Haas Barbara, Jurkovich Gregory J, Wang Jin, Rivara Frederick P, Mackenzie Ellen J, Nathens Avery B
Department of Surgery, University of Toronto, Toronto, ON, Canada.
J Am Coll Surg. 2009 Jan;208(1):28-36. doi: 10.1016/j.jamcollsurg.2008.09.004. Epub 2008 Oct 31.
Trauma patients who receive care at designated trauma centers have a decreased risk of death, but the processes of care that lead to improved outcomes are unknown. We set out to examine the relationship between trauma center care, rapidity of assessment and intervention, and mortality among trauma patients with indications for immediate operative intervention.
Data were collected from a multicenter prospective cohort study of adult patients cared for in trauma centers (TC) and nondesignated centers (NTC). From this cohort, we identified patients with two patterns of injury: hypotensive penetrating trauma (PT) and blunt traumatic brain injury (TBI) with mass effect. Times from admission to relevant interventions were assessed, as were relative risks of in-hospital death in TC compared with NTC. Relative risks were adjusted for differences in case mix using propensity analysis.
Among 1,331 patients who met inclusion criteria, 23.5% died in hospital.
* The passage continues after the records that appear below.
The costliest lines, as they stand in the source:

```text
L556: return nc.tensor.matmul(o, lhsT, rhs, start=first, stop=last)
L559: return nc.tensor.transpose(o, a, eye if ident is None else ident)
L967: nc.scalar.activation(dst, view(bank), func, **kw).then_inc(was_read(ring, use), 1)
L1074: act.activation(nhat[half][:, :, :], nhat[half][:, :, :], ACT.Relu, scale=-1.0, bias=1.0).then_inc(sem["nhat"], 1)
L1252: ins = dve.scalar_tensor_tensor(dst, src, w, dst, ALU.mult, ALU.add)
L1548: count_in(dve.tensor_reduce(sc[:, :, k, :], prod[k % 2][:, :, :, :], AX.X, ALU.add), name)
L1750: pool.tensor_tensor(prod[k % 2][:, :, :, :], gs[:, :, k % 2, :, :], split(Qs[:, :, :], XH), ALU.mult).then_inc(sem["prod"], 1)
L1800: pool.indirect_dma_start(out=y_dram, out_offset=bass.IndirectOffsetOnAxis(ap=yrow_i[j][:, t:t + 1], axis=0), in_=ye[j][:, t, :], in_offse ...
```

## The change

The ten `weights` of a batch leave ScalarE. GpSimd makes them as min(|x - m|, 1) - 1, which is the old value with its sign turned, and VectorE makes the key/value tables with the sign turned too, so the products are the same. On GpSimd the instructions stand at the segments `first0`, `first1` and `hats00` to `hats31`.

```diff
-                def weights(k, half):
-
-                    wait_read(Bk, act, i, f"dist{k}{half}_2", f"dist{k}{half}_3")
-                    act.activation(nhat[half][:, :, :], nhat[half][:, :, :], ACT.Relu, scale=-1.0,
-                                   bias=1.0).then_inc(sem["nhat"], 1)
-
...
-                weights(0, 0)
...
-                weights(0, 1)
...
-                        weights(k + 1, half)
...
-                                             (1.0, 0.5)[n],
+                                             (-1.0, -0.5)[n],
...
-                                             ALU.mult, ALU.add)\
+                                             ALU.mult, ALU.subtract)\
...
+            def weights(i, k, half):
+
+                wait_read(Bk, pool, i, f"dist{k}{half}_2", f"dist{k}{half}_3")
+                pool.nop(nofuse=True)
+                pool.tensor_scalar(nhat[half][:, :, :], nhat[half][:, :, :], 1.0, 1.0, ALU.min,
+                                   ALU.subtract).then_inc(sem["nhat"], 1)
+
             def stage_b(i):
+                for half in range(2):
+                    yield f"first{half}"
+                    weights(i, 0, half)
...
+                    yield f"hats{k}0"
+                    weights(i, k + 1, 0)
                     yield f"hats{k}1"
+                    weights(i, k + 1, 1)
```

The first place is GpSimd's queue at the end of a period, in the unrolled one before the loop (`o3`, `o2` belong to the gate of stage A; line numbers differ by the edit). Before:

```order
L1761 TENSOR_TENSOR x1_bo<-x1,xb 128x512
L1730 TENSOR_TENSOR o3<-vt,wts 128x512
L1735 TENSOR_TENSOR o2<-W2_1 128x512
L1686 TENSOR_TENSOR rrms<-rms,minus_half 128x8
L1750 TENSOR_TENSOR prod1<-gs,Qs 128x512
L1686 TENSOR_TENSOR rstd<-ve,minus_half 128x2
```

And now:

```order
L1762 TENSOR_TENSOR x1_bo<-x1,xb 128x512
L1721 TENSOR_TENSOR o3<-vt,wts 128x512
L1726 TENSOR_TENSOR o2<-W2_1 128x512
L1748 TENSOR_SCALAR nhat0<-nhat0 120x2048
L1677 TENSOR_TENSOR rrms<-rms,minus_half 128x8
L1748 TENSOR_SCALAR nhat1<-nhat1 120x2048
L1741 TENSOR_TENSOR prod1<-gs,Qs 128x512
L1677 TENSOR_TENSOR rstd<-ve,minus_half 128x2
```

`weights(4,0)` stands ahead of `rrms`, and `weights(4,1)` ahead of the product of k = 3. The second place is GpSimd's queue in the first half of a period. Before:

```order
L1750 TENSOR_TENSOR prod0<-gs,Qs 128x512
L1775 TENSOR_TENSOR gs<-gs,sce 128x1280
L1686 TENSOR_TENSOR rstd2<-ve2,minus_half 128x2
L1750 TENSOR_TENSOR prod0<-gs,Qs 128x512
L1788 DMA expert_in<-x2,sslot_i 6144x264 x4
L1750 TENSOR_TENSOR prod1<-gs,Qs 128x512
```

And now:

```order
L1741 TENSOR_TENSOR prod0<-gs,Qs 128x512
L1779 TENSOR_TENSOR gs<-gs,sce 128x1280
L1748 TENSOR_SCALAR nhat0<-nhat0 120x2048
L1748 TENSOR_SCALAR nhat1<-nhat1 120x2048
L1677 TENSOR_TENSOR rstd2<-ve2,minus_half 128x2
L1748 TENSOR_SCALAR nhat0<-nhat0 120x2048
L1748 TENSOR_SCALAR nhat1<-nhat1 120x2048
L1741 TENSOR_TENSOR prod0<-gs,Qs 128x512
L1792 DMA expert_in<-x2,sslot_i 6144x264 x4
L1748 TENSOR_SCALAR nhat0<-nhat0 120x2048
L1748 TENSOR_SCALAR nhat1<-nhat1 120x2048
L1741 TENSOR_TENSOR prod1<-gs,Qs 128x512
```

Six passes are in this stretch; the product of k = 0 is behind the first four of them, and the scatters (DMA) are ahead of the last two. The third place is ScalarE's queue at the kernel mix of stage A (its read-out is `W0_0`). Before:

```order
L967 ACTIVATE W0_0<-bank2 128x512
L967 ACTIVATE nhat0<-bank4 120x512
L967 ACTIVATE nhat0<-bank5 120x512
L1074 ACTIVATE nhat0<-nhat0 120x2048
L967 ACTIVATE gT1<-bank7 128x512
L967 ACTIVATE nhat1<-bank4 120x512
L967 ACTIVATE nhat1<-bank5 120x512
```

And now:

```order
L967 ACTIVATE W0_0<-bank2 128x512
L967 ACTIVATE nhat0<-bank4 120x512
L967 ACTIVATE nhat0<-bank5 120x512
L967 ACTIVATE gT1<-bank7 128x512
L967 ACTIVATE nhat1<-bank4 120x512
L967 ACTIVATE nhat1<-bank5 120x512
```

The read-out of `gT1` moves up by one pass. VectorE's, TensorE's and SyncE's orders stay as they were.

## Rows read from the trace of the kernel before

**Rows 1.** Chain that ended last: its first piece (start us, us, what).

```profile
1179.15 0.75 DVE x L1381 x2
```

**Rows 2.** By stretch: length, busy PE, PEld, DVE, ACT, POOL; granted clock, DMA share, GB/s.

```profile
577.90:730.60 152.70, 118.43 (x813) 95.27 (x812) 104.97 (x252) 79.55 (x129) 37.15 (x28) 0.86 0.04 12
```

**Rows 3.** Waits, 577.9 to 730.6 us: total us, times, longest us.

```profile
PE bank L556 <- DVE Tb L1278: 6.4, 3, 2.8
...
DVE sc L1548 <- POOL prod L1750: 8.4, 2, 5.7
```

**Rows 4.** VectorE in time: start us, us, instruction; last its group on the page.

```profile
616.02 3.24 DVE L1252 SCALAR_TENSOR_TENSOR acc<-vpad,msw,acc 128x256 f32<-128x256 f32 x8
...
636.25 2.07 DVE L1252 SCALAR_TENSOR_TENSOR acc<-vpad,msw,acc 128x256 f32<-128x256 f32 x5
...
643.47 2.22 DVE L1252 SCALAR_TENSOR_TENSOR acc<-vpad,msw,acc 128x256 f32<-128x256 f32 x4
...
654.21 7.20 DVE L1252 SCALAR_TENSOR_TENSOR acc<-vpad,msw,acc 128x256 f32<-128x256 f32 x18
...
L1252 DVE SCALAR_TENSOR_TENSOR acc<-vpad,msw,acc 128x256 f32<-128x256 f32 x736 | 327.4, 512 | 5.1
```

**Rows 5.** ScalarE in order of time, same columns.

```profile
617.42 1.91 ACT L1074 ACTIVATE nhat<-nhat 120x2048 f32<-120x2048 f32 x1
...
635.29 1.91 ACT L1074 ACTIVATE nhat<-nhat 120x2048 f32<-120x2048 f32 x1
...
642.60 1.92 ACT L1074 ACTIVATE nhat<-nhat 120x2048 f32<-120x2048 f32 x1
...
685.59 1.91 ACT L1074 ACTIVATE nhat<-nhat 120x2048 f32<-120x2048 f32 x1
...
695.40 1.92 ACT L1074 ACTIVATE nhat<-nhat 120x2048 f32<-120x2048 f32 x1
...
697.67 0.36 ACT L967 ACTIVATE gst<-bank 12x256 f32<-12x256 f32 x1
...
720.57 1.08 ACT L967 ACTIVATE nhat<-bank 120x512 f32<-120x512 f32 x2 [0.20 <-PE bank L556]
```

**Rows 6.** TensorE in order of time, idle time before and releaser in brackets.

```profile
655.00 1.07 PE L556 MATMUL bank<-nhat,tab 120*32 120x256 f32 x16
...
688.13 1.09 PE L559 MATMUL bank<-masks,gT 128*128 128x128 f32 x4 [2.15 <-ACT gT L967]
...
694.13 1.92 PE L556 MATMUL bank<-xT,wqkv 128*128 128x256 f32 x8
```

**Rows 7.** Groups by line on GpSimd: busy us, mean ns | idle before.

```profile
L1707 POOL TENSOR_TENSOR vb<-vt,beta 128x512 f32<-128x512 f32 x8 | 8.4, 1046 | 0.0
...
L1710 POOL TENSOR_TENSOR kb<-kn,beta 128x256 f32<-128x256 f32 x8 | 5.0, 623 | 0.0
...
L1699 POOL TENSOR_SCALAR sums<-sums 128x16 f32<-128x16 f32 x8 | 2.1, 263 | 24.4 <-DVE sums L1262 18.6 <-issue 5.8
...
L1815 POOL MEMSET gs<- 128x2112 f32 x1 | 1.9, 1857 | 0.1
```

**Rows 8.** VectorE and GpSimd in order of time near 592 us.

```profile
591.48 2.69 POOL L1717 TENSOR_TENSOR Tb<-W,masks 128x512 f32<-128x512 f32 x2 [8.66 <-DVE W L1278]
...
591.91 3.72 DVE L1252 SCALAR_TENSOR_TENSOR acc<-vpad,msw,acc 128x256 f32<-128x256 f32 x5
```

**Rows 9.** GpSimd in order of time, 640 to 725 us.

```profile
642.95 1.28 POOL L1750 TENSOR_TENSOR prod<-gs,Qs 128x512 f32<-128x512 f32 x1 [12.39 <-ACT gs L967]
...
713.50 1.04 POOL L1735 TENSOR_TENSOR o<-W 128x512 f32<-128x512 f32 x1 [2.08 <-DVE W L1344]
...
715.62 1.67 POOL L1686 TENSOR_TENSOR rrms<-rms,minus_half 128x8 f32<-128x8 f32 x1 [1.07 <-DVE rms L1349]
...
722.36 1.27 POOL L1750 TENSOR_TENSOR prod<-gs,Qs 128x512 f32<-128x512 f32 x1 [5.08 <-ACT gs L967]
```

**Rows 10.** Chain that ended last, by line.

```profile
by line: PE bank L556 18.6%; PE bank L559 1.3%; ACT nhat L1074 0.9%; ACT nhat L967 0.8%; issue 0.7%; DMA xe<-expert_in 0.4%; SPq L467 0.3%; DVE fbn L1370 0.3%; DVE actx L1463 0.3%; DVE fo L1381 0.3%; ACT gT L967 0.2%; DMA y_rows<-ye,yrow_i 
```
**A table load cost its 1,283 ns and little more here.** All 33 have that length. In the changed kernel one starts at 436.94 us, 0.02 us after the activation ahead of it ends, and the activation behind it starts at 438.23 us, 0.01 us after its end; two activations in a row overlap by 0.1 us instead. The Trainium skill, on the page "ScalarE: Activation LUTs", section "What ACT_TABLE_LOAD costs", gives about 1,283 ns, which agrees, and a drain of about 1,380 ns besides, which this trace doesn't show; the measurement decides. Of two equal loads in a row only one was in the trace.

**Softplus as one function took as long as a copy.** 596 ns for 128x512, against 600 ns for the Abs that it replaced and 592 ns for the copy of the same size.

Relative risk of death was 0.61 (95% CI, 0.43 to 0.86) among patients managed at TC compared with those admitted to NTC. This survival advantage was greatest among patients in the PT group managed at TC (relative risk: 0.43; 95% CI, 0.19 to 0.94). Relative risk of death at TC among patients in the TBI group was 0.72 (95% CI, 0.50 to 1.0). Within the first 24 hours of admission, however, there was no statistically significant difference between median times to radiographic assessment or operative intervention at TC as compared with other hospitals.
Risk of death is considerably lower among patients requiring early operative intervention if they are treated at a designated Level I trauma center. These outcomes are not a result of more rapid assessment and intervention alone, and emphasize the complex factors that contribute to the survival benefit of trauma center care.
在指定创伤中心接受治疗的创伤患者死亡风险降低,但导致预后改善的护理过程尚不清楚。我们着手研究创伤中心护理、评估和干预的速度与有立即手术干预指征的创伤患者死亡率之间的关系。
数据来自一项多中心前瞻性队列研究,该研究针对在创伤中心(TC)和非指定中心(NTC)接受治疗的成年患者。从该队列中,我们确定了两种损伤模式的患者:低血压穿透性创伤(PT)和有占位效应的钝性创伤性脑损伤(TBI)。评估了从入院到相关干预的时间,以及与非指定中心相比,创伤中心患者的院内死亡相对风险。使用倾向分析对病例组合差异进行了相对风险调整。
在1331名符合纳入标准的患者中,23.5%在医院死亡。与入住非指定中心的患者相比,在创伤中心接受治疗的患者死亡相对风险为0.61(95%CI,0.43至0.86)。在创伤中心接受治疗的PT组患者中,这种生存优势最为明显(相对风险:0.43;95%CI,0.19至0.94)。TBI组患者在创伤中心的死亡相对风险为0.72(95%CI,0.50至1.0)。然而,在入院后的前24小时内,创伤中心与其他医院相比,影像学评估或手术干预的中位时间没有统计学上的显著差异。
如果在指定的一级创伤中心接受治疗,需要早期手术干预的患者死亡风险会显著降低。这些结果并非仅仅是更快的评估和干预的结果,强调了促成创伤中心护理生存益处的复杂因素。